Varda and Merlin are chewing each other into sopping pieces of fluff in their mutual joy at having the run of the house again. At some point, I'm going to have to put Varda's food back were she can get it, since I think her anxiety diet is over. I could get back to work, too, save for the overwhelming perspectives poured over me while I read Alone With All That Could Happen. My brain is resisting absorbing the ideas; it is thick as a heavy dough and just as set in place, steamed to the plate upon which it's been slapped.
One dog slips behind me and pants for a few minutes, letting the tile bleed away her heat and I tilt my head back into the wrist rest wedged against the back of the chair. It pounds with the overcast day, the thrum of the fan, and the gasp of the dog. Absence mops up a stray motion. The dog slips away and finds her packmate already reestablishing trails and perches.

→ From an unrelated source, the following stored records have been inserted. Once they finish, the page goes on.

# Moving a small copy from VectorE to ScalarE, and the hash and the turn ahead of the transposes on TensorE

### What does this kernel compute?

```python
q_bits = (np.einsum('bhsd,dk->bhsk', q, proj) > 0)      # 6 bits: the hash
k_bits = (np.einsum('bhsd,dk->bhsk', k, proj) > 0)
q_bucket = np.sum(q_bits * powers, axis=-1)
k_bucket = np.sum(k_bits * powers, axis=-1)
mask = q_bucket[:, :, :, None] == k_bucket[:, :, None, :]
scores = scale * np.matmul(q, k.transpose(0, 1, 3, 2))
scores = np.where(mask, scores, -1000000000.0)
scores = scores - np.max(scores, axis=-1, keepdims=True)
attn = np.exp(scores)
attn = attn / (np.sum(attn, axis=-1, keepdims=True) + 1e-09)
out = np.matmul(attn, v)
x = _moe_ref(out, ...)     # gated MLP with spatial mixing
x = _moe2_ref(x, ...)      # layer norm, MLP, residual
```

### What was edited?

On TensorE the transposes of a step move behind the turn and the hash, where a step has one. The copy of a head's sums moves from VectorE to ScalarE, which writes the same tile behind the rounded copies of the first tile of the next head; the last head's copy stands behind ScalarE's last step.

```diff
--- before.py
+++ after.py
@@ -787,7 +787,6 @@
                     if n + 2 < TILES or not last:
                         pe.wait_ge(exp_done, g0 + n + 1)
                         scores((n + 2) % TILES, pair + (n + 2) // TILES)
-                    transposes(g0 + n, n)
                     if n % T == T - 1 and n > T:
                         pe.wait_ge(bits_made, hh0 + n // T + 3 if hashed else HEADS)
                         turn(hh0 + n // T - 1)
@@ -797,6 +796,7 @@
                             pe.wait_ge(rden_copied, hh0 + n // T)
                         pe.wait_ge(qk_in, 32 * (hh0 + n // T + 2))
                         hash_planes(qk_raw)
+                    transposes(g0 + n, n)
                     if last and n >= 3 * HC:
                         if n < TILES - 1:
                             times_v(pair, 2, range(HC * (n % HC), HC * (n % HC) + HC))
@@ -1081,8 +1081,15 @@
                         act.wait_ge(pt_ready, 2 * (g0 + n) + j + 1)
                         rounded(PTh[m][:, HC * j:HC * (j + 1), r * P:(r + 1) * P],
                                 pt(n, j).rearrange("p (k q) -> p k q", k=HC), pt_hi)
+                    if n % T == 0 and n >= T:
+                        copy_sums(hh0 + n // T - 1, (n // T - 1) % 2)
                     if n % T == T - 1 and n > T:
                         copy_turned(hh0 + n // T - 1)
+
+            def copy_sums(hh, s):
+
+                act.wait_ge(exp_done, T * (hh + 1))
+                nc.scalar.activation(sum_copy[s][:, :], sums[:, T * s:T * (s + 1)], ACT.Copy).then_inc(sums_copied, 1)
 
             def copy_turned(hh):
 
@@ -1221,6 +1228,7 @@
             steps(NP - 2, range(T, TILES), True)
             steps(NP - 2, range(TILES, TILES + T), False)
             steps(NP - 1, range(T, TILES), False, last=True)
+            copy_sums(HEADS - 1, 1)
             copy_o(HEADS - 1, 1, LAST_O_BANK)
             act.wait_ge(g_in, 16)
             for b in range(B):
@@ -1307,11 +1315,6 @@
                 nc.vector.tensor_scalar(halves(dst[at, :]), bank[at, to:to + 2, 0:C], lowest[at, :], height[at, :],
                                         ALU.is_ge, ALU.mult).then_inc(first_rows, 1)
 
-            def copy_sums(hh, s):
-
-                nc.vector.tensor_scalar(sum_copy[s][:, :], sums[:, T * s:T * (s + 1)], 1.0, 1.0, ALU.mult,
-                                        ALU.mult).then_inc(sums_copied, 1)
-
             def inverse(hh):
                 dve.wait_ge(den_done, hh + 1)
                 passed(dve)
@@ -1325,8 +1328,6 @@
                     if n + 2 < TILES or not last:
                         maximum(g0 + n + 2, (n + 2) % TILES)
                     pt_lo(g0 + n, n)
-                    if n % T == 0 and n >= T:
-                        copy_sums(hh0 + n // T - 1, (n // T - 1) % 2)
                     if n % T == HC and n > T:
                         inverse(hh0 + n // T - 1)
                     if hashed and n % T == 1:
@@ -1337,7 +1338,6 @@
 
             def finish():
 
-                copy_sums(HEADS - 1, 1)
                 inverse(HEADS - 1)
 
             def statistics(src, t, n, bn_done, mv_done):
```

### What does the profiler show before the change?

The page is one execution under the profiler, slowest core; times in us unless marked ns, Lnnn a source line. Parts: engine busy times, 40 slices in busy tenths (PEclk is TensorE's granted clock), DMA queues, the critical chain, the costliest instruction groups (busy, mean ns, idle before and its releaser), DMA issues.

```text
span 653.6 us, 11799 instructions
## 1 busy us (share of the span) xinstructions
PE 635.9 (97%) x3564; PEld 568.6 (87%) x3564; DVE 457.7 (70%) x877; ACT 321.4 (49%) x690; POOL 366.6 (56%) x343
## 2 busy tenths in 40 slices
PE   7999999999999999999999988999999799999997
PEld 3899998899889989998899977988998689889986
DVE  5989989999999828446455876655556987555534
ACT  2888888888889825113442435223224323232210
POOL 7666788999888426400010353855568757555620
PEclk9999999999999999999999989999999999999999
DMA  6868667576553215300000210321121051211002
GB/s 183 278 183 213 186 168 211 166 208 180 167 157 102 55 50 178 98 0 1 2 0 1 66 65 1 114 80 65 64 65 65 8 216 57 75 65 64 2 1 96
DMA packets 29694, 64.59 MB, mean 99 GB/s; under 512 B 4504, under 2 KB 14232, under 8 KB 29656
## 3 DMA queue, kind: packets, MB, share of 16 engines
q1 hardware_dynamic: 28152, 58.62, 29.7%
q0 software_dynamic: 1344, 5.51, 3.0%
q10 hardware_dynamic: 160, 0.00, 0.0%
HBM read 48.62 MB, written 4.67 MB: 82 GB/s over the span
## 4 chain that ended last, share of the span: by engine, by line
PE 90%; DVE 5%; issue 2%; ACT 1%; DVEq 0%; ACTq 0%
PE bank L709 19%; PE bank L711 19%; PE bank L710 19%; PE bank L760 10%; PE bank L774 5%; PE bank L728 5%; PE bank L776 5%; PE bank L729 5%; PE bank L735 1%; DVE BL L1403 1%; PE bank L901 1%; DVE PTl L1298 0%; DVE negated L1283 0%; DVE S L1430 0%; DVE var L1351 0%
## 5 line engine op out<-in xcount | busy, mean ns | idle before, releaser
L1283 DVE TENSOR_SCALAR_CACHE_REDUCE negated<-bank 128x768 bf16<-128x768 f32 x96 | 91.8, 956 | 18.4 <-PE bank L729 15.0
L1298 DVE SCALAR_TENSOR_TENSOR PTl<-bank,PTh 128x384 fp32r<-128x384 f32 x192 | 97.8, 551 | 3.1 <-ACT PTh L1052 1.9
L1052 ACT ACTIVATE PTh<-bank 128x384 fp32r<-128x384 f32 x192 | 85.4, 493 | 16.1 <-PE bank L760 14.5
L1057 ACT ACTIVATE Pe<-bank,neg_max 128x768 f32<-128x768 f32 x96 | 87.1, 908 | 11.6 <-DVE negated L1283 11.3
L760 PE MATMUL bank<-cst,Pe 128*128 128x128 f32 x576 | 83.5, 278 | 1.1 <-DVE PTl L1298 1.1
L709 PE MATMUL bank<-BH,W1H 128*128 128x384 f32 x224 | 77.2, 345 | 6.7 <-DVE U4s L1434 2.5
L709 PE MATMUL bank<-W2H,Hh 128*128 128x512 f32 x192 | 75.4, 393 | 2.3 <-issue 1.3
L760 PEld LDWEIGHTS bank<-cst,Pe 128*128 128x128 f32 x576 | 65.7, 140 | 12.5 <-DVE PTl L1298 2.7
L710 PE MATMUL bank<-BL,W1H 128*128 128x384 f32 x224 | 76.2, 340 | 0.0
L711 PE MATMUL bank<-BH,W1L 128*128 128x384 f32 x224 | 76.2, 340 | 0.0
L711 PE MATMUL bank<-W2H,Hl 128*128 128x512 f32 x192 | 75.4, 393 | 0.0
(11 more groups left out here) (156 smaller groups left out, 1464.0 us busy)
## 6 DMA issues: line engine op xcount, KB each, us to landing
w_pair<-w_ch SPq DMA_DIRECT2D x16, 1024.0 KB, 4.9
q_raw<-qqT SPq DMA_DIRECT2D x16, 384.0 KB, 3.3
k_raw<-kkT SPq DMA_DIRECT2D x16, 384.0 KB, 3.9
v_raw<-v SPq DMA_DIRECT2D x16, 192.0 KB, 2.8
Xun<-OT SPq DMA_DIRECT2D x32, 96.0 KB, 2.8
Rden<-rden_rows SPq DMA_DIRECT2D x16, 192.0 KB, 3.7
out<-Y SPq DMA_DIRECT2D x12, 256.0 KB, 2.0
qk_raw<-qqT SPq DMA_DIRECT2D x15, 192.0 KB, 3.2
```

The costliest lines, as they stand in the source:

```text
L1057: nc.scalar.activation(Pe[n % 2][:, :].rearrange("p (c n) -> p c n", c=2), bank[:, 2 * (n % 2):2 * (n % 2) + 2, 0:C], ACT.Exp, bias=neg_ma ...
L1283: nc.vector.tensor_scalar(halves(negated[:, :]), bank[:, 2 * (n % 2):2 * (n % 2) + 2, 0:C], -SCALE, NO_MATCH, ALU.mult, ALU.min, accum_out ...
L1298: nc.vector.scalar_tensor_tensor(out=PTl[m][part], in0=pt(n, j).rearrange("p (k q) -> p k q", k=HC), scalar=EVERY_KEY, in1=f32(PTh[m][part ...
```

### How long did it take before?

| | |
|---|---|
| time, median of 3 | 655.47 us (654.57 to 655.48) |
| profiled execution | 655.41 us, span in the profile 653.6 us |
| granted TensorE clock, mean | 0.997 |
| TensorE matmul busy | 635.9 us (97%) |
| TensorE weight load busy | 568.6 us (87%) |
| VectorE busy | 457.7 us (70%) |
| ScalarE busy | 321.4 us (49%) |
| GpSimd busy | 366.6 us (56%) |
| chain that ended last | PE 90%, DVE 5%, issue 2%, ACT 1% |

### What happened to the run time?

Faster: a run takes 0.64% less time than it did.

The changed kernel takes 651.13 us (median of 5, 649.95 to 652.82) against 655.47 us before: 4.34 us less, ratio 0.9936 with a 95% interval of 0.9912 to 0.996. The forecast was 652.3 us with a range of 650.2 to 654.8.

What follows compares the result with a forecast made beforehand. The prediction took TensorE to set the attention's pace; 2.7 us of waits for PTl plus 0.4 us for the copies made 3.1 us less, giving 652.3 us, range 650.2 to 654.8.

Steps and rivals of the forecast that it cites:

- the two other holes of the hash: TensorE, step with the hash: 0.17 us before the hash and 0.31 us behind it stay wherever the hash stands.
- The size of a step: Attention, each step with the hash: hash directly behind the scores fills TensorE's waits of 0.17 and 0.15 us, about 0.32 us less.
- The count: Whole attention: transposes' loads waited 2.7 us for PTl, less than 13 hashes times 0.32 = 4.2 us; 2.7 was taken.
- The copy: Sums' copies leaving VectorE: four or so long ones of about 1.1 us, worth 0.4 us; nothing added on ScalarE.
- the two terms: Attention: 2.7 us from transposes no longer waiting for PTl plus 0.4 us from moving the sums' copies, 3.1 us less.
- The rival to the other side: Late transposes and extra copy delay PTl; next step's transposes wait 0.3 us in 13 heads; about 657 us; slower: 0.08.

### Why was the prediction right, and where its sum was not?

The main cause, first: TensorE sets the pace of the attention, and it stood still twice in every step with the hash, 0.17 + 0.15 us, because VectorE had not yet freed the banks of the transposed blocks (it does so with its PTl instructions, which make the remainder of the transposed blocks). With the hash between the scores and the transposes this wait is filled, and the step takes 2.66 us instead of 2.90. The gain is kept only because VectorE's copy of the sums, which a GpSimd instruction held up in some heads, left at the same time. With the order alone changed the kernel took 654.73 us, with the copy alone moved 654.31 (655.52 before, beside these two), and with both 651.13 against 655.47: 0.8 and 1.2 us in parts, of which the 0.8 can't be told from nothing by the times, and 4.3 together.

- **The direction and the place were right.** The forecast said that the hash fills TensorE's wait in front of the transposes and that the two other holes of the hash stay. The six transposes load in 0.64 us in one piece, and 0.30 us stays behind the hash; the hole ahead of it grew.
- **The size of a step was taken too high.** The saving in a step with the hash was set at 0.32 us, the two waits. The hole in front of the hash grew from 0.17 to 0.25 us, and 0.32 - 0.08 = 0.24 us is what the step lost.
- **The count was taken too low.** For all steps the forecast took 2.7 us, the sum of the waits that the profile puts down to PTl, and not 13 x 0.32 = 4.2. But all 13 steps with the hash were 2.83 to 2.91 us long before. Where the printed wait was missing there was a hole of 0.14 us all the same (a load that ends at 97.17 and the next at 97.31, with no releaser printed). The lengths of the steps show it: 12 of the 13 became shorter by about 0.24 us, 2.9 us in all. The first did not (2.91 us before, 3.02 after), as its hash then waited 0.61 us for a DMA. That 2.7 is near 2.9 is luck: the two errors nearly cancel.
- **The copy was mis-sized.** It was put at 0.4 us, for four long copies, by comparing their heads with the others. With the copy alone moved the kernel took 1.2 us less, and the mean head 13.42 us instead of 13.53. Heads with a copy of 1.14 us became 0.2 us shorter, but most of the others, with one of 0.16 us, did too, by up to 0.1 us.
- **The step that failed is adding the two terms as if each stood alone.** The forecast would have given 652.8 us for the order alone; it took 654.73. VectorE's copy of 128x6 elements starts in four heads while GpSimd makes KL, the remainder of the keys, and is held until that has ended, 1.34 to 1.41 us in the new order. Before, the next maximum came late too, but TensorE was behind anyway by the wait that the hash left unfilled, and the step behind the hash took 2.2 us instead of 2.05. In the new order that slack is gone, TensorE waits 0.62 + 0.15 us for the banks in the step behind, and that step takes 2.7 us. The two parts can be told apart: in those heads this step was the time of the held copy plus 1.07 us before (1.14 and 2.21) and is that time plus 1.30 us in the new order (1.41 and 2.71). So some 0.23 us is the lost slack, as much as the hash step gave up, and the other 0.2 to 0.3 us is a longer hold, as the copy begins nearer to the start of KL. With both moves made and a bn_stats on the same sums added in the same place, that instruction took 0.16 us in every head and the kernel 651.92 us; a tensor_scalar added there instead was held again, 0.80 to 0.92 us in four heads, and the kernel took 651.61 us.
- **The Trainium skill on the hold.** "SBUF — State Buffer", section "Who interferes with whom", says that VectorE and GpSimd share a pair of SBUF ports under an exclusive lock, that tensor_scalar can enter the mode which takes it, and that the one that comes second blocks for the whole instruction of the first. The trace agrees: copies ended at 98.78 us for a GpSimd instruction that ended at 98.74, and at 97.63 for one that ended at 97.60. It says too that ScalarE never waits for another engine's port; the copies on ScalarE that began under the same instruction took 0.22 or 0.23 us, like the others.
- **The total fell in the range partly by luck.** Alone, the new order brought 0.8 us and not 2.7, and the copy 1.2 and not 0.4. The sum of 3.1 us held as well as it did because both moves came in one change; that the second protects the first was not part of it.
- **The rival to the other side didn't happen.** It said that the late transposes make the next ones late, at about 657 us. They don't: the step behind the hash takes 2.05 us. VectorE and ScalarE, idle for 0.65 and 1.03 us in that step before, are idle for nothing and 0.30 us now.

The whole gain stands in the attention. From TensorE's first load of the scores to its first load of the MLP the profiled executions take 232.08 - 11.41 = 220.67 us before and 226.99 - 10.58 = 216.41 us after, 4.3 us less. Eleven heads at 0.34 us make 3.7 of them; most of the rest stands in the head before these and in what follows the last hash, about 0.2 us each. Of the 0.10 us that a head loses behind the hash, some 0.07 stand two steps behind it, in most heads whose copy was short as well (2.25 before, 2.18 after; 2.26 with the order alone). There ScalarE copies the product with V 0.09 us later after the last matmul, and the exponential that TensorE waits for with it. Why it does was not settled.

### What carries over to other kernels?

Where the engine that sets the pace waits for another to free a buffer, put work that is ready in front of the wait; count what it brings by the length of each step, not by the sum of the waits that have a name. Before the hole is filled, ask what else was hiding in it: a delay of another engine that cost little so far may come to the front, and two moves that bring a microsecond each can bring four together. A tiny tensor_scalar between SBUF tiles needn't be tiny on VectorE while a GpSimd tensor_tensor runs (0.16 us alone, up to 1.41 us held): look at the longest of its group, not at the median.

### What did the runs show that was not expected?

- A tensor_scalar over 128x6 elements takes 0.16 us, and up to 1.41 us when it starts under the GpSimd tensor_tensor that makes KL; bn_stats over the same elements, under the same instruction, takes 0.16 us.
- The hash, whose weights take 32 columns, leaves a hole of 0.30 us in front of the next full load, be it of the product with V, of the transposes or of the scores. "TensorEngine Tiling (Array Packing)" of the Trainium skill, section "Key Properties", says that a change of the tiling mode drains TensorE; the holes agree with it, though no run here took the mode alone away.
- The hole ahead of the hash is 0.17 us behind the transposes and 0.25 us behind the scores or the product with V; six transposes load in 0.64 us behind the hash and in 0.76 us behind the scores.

My in-law's dog is middle-aged but already slow and quiet, like Wynn and Baron where just a little more than a year and a half ago. Varda and Merlin are argumentative and quick to fasten onto ledges and corners, quick to ravel stray blankets and slick areas in the carpet, quick to snap and shout. I'm falling back into the slow ruts of an older dog, ignoring the tussle of the two behind me. They've been up all weekend, blind to the waves of in-laws and siblings who have slept on the couch and talked at the tv.
We've--the three of us--slept on the floor longer than we planned while intentions built like Hermine's waters in the ditches beside the roadways. Sleep, like heat, drains and pulls them away from us and we come to rest back at normal, back at the pile of couch and page and dog, away from the pens and keyboards and restless motion of work.